UK entrepreneurs can also apply to venture funds run by various technology companies, who are generally seeking somewhere to invest their money or a way to gain exposure to new trends. But this leads us onto the second reason why there is such an under-representation of technology in the FTSE 100 – merger and acquisition activity. Several leading UK technology companies, both publicly listed and privately owned, have been taken over in recent years, including ARM Holdings, Cambridge Silicon Radio, Imagination Technologies and Autonomy.
UK technology companies are attractive because they tend to be at the cutting edge of their fields. Deep Mind, for example, is now owned by Alphabet, the parent company of Google. The company is a leader in machine learning, with its algorithms able to train its computers with less data than many other companies.
Coupled with this expertise has been the UK government’s laissez faire approach to corporate takeovers over the past thirty years, regardless of the political party in power. So although the country does not lack for technology companies or a technology industry, it seems there are structural reasons for the lack of technology exposure in the upper echelons of the FTSE 100.
Could technology change the index in other ways?
While pure technology companies might not become more prevalent within the domestic index, it’s possible that UK businesses may harness trends around technology and the internet more than is the case elsewhere.

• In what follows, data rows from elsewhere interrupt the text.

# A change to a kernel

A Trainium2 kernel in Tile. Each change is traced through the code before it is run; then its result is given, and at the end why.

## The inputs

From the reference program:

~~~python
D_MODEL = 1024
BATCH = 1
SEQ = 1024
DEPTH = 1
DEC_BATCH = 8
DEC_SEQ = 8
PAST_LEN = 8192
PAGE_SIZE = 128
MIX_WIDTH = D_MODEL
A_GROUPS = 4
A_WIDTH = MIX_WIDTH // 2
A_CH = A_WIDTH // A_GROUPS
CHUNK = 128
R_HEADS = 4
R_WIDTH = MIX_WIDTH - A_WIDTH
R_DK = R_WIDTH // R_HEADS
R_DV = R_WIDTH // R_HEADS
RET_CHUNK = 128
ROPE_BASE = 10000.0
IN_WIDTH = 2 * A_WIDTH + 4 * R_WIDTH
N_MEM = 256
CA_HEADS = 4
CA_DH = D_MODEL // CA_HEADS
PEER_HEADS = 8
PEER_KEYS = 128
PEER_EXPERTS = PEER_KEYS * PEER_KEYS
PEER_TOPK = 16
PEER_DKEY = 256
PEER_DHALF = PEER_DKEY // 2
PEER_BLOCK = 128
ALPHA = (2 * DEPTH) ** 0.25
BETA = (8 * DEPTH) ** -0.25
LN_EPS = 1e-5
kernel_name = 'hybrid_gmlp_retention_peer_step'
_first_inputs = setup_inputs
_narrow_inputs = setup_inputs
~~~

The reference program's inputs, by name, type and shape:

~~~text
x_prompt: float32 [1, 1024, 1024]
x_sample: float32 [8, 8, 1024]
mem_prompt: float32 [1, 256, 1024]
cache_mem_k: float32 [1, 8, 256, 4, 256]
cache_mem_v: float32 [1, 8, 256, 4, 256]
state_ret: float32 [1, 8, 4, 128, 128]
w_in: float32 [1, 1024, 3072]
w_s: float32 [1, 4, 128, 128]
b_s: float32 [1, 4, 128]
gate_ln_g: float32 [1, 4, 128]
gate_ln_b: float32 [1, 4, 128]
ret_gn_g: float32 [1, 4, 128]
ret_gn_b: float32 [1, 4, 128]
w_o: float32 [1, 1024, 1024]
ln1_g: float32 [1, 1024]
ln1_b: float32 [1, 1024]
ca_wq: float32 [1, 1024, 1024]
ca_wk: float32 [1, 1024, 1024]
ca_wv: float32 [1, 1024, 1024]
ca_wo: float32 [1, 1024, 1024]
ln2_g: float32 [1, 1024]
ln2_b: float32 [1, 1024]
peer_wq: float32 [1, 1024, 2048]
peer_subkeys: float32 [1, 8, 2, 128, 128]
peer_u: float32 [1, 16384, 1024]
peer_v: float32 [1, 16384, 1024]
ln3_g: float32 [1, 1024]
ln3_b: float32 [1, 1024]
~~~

This is partly because of the willingness of UK consumers themselves to embrace the internet. Online shopping accounts for 17.8% of UK retail sales for example, compared to just 14.8% in the US. This figure is only expected to move higher, with companies like Next already making more than 50% of their sales online. While there are still logistical issues around online shopping, these will almost certainly be worked out in the next few decades. UK companies at the forefront of these trends, like ASOS or Boohoo, could be strong contenders for FTSE 100 inclusion in future should they decide to move their listing.
While there might not be more outright technology companies, the business models of some of the companies entering the FTSE 100 increasingly revolve around information technology. For example, Ocado entered the FTSE 100 earlier this year, with the company’s prospects dependent on its technological expertise in online shopping and delivery. Even companies which seem relatively insulated from technological developments could see their business models transformed. Utility companies, for example, are now beginning to look at how they could use artificial intelligence and machine learning in their businesses.
In the short term, it seems like the FTSE 100 will continue to look much like it does now. The structural barriers to UK technology companies being and remaining listed, including a lack of funding and the government’s relaxed attitude to takeovers, will probably contribute to a continued lack of dedicated technology exposure. While there are active efforts to try to overcome this, they are first likely to bear fruit within the FTSE Small Cap and FTSE 250 indices, the small and mid-cap counterparts to the FTSE 100.
Over the longer term, however, it might be that the FTSE 100 tilts towards a more recognisably British list of traits. A traditional love of the high street, the readiness of consumers to spend money, and a fondness for Friday night takeaways all point to strong growth for internet retailers and associated businesses. The FTSE 100 might not lose its international flavour, but the success of some of its members may lie in some very British characteristics.